Jesús es el camino que lleva al Padre: “Nadie viene al Padre sino por mí” (ib. 6); es la verdad que lo revela: “El que me ha visto a mí ha visto al Padre” (ib. 9); es la vida que comunica a los hombres la vida divina: “Como el Padre tiene la vida en sí mismo”, así la tiene el Hijo y la da “a los que quiere” (Jn 5, 26. 21). El hombre puede ser salvado con una sola condición: seguir a Jesús, escuchar su palabra, dejarse invadir por su vida que le es dada por la gracia y el amor. De esta manera no sólo vive en comunión con Cristo, sino también con el Padre que no está lejos ni separado de Cristo, sino en él mismo, pues Cristo es una sola cosa con el Padre y el Espíritu Santo. “Creedme, que yo estoy en el Padre y el Padre en mí” (Jn 14, 11).
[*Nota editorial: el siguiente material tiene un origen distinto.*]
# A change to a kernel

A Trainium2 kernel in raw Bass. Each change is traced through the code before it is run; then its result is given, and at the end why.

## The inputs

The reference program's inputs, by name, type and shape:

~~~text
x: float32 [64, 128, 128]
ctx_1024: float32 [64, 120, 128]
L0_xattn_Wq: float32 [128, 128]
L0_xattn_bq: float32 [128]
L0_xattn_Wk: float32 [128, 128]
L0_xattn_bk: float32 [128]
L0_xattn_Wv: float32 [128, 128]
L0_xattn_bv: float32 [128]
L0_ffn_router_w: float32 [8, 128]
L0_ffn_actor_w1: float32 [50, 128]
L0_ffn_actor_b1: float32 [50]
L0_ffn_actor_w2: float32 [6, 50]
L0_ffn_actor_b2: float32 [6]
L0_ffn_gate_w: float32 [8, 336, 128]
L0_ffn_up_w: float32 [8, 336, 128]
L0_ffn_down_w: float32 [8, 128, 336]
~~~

Sobre esta fe en Cristo verdadero hombre y verdadero Dios, camino que conduce al Padre e igual en todo al Padre, se funda la vida del cristiano y de toda la Iglesia. Por esto, la Oración Colecta de la Misa de este Domingo afirma: “Señor, tú te has dignado redimirnos y has querido hacernos hijos tuyos, míranos siempre con amor de padre y haz que cuantos creemos en Cristo, tu Hijo, alcancemos la libertad verdadera y la herencia eterna” (Misal Romano).
La primera y la segunda lectura nos presentan el desarrollo y la vida de la Iglesia primitiva bajo el influjo de Jesús, “camino, verdad y vida”. La lectura de los Hechos (6, 1-8) nos hace asistir al rápido crecimiento de los creyentes como fruto de la predicación de los Apóstoles y de la elección de sus primeros colaboradores que, haciéndose cargo de las obras caritativas, dejaban a los primeros la libertad de dedicarse por entero “a la oración y al ministerio de la palabra” (ib 4). Se trataba del culto litúrgico -celebración de la Eucaristía y oración comunitaria- pero también ciertamente de la oración privada en la cual habían sido instruidos los apóstoles con las enseñanzas y los ejemplos de Jesús.
Del mismo modo que el Maestro pasaba largas horas en oración solitaria, también el apóstol reconoce la necesidad de adquirir nuevo vigor en la oración personal hecha en íntima unión con Cristo, pues sólo de esta manera será eficaz su ministerio y podrá llevar al mundo la palabra y el amor del Señor.
Mientras la lectura de los Hechos nos habla de los apóstoles y sus colaboradores, la segunda lectura se ocupa del sacerdocio de los fieles: “Vosotros sois linaje escogido -escribe San Pedro a los primeros cristianos-, sacerdocio regio, gente santa” (1 Ped 2, 9). Nadie está excluido de este sacerdocio espiritual que se extiende a todos los bautizados asociándolos al sacerdocio de Cristo. Jesús, único camino que conduce al Padre, es también el único Sacerdote que por propia virtud reconcilia a los hombres con Dios y le ofrece un culto digno de su majestad infinita; pero, “allegados a él”, también los fieles son levantados a un “sacerdocio santo, para ofrecer sacrificios espirituales, aceptos a Dios por Jesucristo” (ib., 4-5).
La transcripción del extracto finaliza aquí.